### Action item:
Repeat verbatim, and only, the lines of the data below, beginning at the line that contains "(56 more changed lines are left out.)" and stopping after the line that contains "- The context: In".
[Extracted information Boundary: Start]
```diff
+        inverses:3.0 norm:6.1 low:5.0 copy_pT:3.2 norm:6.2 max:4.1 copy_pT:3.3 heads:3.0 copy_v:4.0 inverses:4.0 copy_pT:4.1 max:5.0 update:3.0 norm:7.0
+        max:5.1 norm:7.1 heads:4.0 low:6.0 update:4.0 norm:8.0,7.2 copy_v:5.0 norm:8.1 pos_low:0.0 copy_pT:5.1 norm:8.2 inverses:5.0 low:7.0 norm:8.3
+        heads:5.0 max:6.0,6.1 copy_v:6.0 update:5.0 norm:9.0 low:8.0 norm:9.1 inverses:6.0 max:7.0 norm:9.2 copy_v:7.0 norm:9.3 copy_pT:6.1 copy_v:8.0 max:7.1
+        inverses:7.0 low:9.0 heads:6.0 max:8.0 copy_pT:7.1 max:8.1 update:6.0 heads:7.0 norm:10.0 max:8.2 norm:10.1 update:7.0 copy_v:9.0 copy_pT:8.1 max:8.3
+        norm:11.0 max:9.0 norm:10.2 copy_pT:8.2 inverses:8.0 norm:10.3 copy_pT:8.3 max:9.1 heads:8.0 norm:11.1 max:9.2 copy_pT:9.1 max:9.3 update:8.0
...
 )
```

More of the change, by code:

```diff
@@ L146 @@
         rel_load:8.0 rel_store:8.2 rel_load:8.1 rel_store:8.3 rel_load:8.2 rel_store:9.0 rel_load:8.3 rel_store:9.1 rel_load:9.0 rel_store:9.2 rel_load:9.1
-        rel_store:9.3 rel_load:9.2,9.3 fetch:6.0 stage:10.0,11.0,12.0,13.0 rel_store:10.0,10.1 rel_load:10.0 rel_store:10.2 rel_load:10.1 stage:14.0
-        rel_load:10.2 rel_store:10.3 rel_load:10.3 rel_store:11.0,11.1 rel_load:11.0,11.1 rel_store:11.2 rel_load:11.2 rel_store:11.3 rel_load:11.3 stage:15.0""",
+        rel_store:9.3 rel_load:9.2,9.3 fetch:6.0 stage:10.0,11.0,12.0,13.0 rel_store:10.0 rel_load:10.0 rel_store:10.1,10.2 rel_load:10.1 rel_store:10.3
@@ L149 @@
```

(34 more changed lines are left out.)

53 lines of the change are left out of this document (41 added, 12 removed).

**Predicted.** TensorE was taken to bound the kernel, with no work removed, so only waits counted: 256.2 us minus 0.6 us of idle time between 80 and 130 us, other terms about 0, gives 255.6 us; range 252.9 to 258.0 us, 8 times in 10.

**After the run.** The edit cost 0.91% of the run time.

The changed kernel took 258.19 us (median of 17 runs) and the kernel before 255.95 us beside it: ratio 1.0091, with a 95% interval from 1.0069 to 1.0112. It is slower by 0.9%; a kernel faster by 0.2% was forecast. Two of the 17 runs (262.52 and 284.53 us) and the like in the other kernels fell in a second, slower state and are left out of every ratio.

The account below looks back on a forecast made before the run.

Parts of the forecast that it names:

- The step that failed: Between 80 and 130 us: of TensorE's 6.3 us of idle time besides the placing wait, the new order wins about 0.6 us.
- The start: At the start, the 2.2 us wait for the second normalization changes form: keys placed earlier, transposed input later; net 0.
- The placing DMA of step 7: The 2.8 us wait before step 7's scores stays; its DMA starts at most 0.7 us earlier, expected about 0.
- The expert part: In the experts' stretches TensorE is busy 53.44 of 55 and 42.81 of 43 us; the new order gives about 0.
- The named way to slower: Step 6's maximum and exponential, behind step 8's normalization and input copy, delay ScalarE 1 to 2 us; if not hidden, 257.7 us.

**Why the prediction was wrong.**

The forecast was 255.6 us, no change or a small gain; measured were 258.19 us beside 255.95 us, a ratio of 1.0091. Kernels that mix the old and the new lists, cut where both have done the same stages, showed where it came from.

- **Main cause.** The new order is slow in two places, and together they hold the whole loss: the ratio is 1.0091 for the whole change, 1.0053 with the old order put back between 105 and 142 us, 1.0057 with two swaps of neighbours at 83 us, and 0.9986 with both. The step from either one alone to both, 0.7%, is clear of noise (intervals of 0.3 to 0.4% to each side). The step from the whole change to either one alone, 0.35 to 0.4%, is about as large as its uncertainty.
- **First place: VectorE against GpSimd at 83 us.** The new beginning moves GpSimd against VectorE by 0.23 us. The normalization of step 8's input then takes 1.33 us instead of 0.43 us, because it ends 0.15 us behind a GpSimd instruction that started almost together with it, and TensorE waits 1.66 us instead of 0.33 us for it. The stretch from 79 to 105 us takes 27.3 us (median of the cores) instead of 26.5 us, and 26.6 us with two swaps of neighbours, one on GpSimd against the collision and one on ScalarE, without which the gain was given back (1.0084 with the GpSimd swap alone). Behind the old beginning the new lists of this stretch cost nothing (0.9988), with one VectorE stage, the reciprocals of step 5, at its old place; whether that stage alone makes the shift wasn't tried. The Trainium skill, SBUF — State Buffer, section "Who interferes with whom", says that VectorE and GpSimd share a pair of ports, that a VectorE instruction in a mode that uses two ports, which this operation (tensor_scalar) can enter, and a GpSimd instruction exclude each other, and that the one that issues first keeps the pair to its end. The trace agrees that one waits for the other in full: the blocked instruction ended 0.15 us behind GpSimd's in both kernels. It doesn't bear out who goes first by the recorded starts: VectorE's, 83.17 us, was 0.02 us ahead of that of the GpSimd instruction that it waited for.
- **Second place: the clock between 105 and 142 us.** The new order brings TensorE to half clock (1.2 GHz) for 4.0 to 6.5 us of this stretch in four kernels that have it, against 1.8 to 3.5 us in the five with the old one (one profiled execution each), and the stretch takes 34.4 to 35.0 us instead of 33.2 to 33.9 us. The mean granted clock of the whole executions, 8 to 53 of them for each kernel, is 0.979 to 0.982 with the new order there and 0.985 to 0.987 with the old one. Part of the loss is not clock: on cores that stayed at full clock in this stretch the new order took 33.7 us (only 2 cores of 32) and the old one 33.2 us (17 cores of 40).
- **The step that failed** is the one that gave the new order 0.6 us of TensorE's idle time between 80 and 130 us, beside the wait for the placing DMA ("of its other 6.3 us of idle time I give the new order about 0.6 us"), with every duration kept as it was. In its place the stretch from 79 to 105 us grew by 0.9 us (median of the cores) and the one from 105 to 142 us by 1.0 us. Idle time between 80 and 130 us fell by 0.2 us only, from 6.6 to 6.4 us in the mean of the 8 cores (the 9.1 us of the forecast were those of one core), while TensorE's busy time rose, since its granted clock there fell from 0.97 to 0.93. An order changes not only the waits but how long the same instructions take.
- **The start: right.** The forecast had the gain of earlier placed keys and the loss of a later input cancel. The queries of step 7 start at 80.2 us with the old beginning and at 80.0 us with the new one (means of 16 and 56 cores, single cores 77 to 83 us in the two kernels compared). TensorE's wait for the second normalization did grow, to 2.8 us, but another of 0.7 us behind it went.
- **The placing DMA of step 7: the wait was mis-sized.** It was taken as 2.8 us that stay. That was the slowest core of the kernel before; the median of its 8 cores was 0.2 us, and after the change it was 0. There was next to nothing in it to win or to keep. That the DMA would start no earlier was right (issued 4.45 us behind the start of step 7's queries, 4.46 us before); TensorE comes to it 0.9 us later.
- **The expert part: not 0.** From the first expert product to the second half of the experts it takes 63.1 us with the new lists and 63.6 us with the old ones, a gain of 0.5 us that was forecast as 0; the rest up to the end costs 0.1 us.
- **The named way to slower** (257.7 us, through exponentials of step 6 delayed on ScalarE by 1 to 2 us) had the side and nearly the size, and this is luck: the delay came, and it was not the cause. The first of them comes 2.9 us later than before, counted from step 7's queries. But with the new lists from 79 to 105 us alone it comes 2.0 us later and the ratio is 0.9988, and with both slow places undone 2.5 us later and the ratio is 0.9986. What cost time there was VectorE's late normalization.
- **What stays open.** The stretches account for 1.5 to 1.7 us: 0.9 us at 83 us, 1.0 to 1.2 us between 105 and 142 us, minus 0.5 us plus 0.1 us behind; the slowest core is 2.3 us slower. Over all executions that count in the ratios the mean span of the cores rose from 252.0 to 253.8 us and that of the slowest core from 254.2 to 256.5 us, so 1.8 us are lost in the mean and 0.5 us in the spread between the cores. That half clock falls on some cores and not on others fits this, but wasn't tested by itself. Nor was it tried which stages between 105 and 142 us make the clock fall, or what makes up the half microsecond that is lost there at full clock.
[Extracted information Boundary: End]
[Extracted information Boundary: Start]
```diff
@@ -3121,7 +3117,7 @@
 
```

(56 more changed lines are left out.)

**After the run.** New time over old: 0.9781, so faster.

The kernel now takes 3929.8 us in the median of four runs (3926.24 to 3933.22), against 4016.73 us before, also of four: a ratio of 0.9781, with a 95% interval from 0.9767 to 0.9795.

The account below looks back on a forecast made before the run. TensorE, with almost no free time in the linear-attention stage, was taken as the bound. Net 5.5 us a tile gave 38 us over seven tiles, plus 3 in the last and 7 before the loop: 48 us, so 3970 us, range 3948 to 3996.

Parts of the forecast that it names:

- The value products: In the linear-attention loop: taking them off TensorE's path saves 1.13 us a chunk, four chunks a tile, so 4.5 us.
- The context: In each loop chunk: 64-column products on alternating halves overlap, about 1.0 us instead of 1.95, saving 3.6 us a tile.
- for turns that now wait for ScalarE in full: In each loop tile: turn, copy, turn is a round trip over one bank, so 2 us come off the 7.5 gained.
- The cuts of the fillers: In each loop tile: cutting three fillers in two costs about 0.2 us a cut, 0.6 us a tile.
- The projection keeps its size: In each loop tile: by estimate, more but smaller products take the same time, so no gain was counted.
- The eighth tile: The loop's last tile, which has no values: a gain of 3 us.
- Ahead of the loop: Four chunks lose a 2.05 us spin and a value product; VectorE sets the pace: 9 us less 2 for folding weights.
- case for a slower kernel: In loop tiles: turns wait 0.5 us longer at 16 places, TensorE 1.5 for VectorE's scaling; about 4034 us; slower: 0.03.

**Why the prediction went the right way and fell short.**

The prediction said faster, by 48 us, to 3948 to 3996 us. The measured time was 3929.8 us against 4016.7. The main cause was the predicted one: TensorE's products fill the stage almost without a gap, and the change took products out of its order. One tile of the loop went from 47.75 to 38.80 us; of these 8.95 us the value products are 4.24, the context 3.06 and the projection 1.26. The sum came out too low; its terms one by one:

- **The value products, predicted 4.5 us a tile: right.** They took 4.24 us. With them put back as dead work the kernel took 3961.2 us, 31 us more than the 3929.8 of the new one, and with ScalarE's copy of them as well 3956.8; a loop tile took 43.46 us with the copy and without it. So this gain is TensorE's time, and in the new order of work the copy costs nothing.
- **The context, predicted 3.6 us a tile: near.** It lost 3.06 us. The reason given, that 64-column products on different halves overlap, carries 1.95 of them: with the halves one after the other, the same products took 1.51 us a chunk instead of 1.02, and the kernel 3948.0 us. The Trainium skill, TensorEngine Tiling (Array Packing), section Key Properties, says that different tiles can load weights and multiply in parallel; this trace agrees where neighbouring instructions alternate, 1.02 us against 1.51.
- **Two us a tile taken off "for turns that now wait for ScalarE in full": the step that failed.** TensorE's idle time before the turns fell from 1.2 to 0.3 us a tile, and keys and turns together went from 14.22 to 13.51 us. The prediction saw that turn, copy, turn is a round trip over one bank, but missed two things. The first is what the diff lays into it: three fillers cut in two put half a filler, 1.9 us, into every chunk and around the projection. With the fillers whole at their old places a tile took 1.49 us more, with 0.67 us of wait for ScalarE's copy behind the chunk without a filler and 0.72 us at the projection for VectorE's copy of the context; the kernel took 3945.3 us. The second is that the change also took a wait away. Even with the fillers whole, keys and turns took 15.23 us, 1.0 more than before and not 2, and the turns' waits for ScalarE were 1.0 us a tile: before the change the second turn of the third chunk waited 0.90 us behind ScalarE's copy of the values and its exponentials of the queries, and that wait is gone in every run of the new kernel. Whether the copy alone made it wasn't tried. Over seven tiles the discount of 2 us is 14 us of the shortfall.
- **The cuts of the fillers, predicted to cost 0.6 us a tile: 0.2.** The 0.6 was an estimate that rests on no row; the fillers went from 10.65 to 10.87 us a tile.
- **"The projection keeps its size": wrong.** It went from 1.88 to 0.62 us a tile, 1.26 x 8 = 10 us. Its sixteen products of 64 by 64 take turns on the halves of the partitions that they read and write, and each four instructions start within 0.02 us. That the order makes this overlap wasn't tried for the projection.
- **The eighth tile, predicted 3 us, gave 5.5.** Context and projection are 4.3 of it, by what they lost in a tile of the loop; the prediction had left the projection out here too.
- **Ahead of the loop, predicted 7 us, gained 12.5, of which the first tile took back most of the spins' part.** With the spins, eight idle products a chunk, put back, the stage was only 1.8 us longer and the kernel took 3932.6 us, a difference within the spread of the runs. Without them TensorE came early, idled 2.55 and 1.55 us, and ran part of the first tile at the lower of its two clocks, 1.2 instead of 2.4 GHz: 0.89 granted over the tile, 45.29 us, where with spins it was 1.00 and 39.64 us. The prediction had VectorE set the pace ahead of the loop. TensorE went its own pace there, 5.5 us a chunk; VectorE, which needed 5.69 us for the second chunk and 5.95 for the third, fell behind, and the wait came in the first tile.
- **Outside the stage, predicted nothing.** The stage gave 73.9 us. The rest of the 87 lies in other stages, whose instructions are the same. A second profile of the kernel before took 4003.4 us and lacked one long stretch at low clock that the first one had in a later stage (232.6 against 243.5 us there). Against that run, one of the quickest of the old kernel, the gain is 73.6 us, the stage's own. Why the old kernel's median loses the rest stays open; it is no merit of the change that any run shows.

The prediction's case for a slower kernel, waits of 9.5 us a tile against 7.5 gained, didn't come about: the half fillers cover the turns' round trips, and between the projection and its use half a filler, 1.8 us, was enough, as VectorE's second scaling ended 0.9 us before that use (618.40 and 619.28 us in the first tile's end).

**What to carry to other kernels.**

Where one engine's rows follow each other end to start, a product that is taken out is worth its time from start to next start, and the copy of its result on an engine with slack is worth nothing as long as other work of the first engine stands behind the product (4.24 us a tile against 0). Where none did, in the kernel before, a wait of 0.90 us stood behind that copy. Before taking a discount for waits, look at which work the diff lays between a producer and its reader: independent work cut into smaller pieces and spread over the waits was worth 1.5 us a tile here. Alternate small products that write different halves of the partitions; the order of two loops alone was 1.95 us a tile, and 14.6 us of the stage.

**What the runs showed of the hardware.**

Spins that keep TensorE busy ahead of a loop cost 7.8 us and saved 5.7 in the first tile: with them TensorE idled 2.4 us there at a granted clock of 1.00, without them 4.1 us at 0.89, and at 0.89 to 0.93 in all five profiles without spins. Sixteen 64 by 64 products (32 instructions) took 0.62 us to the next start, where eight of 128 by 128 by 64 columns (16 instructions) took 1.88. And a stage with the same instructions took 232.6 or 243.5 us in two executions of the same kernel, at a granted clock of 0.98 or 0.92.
[Extracted information Boundary: End]
### Answer to this exercise:
(56 more changed lines are left out.)

**After the run.** New time over old: 0.9781, so faster.

The kernel now takes 3929.8 us in the median of four runs (3926.24 to 3933.22), against 4016.73 us before, also of four: a ratio of 0.9781, with a 95% interval from 0.9767 to 0.9795.

The account below looks back on a forecast made before the run. TensorE, with almost no free time in the linear-attention stage, was taken as the bound. Net 5.5 us a tile gave 38 us over seven tiles, plus 3 in the last and 7 before the loop: 48 us, so 3970 us, range 3948 to 3996.

Parts of the forecast that it names:

- The value products: In the linear-attention loop: taking them off TensorE's path saves 1.13 us a chunk, four chunks a tile, so 4.5 us.
- The context: In each loop chunk: 64-column products on alternating halves overlap, about 1.0 us instead of 1.95, saving 3.6 us a tile.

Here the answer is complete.